Guide to adding brakes to a popup camper axle

Discussion in 'Tires / Brakes / Bearings / Axles' started by Dubbya, Aug 6, 2014.

  1. Dubbya

    Dubbya Wherever you go, there you are...

    Aug 2, 2011
    Steinbach, MB
    Since our camper was just under the legal weight limit of 960 kg's (2100 lbs), brakes were not legally required but having recently received a bill totaling $270 from the mechanic for new brake calipers and pads on our F-150 pickup, I decided it was time to add them to our '96 Viking 2060ST.

    It should be mentioned that I'd already converted the truck's and the camper's four pin plugs to a seven pin and that the camper's wiring was ready before the brake kit ever showed up. Your's may not require a 7 pin as a 5 pin or (better) 6 pin will suffice.

    If you're considering this project, you'll need to add a 5 pin, 6 pin or 7 pin plug and wiring to both the tow vehicle and camper. The differences between them are pretty basic and your car dealer will probably have a factory plug and wiring harness that might be reasonably priced if you're willing and able to install it yourself. Failing that, will most likely have everything you need.

    • 5 pin: signal lights, marker and stop lights with brake wire (blue)
    • 6 pin: signal lights, marker and stop lights with brake and 12v charge wire
    • 7 pin: signal lights, marker and stop lights with brake, 12v charge wire and reverse lights

    Again, if you're going to do this conversion, just follow the instructions available at eTrailer and remember that you're wiring an RV. If everything's as it should be, the colours will match up with their guide but note that it's not at all uncommon for colours to be mixed up, especially in a used camper.
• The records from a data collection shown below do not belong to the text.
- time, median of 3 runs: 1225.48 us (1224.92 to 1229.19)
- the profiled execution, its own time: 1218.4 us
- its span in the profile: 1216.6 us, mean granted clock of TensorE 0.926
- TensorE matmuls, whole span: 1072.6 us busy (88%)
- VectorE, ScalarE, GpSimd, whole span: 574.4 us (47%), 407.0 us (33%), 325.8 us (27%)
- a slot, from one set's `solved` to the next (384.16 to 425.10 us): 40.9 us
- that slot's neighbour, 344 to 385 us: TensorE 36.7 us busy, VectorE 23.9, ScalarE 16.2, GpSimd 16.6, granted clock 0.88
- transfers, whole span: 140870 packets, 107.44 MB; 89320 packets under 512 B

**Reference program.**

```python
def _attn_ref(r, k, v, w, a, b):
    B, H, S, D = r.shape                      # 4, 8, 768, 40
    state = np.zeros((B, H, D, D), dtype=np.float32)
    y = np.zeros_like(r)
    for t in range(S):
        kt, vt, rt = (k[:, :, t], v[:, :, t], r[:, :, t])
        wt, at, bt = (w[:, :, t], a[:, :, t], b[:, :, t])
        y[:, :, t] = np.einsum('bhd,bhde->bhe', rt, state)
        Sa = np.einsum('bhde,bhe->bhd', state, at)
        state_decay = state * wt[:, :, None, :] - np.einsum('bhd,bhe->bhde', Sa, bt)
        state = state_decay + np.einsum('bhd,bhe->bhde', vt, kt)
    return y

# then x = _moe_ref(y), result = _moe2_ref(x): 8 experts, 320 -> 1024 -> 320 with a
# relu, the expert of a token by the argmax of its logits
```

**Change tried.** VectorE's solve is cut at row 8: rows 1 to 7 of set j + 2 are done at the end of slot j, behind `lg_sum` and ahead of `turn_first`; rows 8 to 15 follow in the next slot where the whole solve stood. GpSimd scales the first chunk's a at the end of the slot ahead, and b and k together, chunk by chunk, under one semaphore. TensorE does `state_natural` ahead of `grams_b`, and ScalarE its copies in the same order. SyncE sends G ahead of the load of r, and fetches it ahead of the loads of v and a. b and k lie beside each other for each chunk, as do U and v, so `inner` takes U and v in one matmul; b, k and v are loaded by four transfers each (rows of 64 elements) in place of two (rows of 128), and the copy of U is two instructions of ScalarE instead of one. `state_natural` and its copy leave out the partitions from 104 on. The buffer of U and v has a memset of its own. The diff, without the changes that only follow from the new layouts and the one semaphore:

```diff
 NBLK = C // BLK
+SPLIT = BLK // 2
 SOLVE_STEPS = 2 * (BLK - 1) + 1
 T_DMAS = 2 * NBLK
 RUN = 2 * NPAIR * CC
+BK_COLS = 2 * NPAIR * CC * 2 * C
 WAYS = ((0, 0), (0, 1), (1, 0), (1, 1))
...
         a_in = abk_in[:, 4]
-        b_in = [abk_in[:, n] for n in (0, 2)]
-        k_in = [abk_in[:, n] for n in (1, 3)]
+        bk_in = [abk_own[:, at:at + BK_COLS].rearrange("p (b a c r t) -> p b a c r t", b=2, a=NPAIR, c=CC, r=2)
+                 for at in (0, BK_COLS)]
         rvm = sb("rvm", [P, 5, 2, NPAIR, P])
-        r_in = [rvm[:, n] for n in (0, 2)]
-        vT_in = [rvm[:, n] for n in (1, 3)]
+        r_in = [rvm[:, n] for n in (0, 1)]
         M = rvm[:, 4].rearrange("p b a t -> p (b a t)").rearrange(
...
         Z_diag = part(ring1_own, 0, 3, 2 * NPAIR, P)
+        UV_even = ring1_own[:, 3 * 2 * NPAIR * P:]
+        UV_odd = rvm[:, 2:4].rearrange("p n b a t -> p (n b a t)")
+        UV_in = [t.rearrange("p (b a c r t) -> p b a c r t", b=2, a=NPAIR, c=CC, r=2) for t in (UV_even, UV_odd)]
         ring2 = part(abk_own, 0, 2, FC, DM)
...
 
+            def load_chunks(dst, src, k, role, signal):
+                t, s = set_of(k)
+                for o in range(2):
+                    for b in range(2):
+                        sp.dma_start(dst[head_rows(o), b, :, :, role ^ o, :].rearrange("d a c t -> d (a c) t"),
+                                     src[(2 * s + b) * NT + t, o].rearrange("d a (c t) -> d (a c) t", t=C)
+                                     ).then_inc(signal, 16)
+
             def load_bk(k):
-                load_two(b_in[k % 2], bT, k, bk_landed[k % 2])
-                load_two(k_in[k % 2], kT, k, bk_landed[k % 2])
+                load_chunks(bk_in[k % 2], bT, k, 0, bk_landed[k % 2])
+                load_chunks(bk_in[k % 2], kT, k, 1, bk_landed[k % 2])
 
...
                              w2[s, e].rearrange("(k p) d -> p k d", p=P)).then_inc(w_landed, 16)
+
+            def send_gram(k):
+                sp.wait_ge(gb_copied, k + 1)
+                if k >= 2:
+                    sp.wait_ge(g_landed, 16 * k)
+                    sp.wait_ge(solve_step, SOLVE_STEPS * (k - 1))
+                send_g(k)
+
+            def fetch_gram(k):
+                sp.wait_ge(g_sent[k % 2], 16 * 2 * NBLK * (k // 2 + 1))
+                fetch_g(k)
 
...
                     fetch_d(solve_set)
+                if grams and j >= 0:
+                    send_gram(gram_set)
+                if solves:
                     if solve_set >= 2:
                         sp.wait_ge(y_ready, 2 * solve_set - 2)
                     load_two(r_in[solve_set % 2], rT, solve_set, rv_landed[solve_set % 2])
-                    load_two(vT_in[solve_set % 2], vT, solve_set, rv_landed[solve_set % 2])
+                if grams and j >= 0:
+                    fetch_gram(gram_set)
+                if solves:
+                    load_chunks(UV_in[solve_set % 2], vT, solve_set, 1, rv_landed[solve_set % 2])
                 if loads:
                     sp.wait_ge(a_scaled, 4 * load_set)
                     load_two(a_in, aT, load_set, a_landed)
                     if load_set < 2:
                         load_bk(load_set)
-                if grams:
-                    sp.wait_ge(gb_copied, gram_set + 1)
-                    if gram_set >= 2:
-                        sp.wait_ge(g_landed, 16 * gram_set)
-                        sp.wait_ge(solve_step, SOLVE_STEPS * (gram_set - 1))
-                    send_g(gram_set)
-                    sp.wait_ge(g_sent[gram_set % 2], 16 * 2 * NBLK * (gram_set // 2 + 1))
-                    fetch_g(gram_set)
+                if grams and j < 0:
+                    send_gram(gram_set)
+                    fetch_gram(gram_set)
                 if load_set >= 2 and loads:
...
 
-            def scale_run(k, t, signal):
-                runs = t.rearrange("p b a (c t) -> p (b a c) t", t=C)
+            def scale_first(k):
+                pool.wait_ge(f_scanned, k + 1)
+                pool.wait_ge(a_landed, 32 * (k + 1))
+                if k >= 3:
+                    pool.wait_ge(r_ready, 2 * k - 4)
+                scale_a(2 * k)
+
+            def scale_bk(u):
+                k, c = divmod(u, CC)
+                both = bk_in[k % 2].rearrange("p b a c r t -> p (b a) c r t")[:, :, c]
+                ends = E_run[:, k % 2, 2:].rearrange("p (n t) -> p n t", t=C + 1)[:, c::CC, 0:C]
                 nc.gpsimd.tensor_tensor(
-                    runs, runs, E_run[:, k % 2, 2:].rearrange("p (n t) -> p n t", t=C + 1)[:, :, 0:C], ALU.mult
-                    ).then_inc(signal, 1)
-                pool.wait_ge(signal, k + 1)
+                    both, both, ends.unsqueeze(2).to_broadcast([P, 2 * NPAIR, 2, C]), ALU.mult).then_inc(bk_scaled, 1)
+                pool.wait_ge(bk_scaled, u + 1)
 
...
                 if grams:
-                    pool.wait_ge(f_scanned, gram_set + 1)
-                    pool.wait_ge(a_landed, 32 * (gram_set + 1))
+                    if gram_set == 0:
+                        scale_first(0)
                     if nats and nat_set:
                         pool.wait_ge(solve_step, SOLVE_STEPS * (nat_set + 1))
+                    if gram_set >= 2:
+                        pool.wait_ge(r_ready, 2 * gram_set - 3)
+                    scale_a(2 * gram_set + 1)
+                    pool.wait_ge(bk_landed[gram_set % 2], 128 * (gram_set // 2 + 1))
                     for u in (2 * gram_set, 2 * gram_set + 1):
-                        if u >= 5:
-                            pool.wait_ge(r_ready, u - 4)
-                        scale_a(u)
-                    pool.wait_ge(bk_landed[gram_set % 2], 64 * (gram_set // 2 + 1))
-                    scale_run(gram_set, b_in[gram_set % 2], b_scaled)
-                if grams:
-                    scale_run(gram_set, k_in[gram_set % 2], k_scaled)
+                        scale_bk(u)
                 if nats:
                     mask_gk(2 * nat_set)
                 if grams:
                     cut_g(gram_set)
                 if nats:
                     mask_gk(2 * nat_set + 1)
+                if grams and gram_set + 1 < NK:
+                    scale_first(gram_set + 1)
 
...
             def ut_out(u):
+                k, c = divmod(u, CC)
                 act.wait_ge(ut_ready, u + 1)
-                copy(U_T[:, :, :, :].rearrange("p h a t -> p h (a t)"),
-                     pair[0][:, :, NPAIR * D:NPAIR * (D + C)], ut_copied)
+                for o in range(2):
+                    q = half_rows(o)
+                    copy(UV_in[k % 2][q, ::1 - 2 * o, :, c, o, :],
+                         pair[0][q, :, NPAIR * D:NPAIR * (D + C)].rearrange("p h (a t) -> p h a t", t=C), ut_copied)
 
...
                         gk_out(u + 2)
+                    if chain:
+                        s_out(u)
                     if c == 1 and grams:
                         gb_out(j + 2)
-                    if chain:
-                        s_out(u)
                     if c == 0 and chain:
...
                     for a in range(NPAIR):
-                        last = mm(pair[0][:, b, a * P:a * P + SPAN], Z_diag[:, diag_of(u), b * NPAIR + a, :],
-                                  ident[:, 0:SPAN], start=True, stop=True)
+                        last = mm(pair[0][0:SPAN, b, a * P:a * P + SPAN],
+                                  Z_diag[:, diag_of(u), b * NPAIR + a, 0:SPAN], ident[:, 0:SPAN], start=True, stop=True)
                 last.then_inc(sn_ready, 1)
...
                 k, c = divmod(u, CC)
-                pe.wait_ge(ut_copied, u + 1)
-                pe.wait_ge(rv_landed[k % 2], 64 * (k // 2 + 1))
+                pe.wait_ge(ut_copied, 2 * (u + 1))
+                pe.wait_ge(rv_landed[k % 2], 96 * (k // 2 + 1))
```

    Use a test light and a marked degree of patience to determine what goes where. You can solder or use crimps, that's up to you. I use crimps, but cover them with heat-shrink tubing and protect them with wire loom. It's cheap insurance and makes securing the wires with zip ties a cinch.

    While putting together a parts list, I began perusing the Dexter Axle website and came across a complete 7" brake kit for 2000 lb axles and had a friend who owns a local trailer repair shop order it in. I've compared prices at R&P Carriages eBay store but since I needed the kit shipped to Canada, the shipping and customs fees were prohibitive.

    If you're looking for a complete brake package, here's the link to R&P Carriages eBay store. In addition to the brakes and bearings, they've got tons of useful information regarding installation and note that they do come highly recommended by several members here at the portal. Just scroll down the left menu to locate the brake kits.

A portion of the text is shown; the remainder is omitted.